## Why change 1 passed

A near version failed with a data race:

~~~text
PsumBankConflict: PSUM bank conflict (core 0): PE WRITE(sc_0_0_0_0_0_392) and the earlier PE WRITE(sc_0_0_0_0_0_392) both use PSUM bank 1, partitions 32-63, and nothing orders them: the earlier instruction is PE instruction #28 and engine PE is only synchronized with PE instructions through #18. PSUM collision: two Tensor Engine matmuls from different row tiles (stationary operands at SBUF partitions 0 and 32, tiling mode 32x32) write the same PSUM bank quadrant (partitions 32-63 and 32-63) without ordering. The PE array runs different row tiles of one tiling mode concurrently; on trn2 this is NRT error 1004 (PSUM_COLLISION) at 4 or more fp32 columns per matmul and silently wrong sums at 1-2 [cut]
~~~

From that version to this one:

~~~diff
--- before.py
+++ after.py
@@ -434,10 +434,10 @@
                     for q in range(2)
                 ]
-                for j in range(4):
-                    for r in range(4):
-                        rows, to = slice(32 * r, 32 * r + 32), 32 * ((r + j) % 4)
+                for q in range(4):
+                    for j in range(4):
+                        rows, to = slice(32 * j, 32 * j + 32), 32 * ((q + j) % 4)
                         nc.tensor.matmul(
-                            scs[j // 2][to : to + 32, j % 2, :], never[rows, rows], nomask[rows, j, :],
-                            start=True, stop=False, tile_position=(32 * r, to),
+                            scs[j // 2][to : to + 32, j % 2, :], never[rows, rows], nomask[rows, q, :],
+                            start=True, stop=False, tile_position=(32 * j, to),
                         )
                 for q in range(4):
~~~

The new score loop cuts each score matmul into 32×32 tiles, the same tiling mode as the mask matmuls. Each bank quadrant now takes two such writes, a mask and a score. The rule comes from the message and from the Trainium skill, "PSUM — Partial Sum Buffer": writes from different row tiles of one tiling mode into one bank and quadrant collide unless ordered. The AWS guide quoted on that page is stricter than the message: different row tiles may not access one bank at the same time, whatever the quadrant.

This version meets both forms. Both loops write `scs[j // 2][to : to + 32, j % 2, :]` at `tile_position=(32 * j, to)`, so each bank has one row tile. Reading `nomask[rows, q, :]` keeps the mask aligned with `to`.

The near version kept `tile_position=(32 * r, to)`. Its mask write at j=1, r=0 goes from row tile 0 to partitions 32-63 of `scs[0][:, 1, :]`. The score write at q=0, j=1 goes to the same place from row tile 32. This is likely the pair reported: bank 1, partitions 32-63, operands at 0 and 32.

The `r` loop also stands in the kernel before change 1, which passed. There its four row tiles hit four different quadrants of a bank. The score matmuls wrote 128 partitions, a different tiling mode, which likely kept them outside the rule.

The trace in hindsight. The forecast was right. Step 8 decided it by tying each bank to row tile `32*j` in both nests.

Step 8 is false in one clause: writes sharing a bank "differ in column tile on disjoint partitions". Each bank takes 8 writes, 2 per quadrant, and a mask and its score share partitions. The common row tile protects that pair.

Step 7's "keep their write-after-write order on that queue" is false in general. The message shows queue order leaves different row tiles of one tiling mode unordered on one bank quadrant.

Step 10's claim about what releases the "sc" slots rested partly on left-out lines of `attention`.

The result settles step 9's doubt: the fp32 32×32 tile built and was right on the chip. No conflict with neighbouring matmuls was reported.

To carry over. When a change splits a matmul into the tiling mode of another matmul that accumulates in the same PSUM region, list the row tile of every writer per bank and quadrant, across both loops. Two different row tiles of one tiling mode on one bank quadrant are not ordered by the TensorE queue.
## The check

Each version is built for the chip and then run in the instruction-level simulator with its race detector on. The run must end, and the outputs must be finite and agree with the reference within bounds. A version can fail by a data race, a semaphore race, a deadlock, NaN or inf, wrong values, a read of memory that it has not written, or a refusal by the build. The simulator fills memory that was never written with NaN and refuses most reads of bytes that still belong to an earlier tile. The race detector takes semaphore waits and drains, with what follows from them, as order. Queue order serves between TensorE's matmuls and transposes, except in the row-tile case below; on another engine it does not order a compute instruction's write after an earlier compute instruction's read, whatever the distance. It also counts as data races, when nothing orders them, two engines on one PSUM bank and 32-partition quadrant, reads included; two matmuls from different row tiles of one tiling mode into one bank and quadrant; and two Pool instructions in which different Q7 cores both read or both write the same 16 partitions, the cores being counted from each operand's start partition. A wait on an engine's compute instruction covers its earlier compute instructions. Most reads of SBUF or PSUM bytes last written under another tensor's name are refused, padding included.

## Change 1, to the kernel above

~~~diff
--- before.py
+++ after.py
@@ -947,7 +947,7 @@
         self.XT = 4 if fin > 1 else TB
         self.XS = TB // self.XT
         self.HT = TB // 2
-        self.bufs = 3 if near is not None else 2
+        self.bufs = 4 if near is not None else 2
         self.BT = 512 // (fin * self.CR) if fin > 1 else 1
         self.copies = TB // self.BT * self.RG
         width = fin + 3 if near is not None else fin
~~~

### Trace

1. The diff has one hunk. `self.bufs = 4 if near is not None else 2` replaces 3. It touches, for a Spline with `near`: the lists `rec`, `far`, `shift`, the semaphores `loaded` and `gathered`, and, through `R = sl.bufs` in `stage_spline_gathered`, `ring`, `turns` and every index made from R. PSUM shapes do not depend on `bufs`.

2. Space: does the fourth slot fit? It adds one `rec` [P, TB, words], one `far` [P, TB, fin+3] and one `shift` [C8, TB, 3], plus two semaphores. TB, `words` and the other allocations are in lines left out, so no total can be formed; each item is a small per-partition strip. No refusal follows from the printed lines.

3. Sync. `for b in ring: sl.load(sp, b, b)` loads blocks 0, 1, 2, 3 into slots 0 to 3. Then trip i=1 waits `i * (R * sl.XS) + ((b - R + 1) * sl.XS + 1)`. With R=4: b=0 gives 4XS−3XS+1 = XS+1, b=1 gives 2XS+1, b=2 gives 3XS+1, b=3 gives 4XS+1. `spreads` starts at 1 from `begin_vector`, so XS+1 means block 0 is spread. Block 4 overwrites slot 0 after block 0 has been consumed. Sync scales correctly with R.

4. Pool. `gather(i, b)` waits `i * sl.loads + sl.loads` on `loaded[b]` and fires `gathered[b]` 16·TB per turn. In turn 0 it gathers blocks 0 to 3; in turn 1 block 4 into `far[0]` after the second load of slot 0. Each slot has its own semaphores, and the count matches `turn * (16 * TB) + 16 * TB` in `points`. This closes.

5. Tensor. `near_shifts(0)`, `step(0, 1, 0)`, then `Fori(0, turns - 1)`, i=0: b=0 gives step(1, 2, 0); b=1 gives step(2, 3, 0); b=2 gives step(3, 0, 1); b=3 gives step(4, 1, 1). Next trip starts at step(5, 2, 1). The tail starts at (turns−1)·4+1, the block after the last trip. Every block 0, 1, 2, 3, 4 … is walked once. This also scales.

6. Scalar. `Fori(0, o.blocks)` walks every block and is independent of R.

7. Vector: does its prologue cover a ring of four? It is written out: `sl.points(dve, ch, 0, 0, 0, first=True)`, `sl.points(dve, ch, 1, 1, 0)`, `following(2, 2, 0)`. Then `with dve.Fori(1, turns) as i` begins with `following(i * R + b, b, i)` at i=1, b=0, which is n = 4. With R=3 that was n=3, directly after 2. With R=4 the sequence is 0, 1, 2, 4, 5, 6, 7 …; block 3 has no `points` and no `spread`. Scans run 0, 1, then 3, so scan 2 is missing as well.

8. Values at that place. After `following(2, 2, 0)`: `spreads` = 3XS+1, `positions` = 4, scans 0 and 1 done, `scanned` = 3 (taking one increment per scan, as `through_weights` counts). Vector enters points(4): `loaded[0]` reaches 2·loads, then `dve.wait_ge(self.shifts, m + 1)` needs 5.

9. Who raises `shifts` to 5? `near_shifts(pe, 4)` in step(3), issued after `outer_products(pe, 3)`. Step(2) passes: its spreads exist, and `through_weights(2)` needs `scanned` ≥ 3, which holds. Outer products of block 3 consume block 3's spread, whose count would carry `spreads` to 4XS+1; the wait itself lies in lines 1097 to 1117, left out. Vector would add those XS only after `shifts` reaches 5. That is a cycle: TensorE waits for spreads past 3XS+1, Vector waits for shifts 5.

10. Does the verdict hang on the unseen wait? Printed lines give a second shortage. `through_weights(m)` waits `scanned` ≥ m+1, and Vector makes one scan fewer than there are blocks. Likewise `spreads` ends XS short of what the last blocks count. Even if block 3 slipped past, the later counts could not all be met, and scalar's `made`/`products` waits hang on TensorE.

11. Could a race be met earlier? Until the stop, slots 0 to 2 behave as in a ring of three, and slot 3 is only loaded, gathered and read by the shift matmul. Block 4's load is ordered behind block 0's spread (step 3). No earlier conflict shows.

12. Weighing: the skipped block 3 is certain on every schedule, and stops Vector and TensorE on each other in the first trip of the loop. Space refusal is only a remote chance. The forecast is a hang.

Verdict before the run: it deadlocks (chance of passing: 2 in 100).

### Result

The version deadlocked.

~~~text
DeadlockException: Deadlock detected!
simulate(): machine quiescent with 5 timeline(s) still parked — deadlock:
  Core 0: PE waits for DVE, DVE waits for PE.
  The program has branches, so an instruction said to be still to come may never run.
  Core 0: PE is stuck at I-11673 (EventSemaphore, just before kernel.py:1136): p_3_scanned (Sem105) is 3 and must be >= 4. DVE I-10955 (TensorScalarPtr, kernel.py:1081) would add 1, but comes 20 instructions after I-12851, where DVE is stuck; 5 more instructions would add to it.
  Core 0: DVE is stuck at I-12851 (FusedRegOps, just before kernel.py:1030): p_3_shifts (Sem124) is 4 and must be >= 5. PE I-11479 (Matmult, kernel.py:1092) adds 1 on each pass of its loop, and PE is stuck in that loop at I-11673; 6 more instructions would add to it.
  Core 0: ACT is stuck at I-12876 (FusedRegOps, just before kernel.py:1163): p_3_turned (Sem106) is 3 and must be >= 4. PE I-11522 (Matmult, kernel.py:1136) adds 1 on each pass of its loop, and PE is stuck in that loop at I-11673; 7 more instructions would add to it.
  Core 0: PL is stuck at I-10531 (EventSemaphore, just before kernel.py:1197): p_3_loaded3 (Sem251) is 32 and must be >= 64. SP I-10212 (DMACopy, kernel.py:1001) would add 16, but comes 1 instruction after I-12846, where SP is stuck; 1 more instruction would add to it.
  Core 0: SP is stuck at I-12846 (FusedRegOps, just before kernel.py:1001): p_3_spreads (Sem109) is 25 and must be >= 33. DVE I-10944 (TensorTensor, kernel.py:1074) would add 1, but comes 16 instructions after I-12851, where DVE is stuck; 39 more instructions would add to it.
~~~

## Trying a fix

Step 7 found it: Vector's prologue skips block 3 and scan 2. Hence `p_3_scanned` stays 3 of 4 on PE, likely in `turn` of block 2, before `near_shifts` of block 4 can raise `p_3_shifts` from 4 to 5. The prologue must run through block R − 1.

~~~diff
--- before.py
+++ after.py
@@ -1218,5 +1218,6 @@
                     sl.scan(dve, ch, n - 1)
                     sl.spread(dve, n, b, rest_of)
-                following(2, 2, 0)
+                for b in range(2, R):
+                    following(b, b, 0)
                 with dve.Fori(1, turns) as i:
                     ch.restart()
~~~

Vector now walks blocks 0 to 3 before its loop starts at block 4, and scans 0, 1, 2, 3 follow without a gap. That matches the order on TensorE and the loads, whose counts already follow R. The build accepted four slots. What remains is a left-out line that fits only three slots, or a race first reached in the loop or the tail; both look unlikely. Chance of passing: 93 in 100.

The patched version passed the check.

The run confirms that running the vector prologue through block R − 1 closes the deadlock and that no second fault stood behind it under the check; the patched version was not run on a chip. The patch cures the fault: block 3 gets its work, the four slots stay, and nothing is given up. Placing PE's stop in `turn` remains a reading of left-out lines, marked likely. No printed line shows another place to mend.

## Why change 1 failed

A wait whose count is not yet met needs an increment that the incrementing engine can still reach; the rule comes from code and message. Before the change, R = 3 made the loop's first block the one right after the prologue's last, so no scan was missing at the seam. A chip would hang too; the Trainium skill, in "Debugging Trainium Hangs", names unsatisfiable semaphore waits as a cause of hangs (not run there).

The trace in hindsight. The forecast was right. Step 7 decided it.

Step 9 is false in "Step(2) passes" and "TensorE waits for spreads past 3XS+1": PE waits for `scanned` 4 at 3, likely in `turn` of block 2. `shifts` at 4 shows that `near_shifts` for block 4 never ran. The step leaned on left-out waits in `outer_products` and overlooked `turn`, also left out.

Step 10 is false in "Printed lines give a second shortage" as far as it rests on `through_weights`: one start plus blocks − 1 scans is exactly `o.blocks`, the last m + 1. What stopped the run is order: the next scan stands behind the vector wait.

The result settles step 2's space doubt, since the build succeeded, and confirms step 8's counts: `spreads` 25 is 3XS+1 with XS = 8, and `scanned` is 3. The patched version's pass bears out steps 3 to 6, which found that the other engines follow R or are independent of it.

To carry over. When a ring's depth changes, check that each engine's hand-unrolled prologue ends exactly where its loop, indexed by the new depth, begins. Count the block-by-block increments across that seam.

################

## Work instruction
Where a line of the data holds "carry", show that line.

## Written response
To carry over. When a change splits a matmul into the tiling mode of another matmul that accumulates in the same PSUM region, list the row tile of every writer per bank and quadrant, across both loops. Two different row tiles of one tiling mode on one bank quadrant are not ordered by the TensorE queue.
9. Who raises `shifts` to 5? `near_shifts(pe, 4)` in step(3), issued after `outer_products(pe, 3)`. Step(2) passes: its spreads exist, and `through_weights(2)` needs `scanned` ≥ 3, which holds. Outer products of block 3 consume block 3's spread, whose count would carry `spreads` to 4XS+1; the wait itself lies in lines 1097 to 1117, left out. Vector would add those XS only after `shifts` reaches 5. That is a cycle: TensorE waits for spreads past 3XS+1, Vector waits for shifts 5.
To carry over. When a ring's depth changes, check that each engine's hand-unrolled prologue ends exactly where its loop, indexed by the new depth, begins. Count the block-by-block increments across that seam.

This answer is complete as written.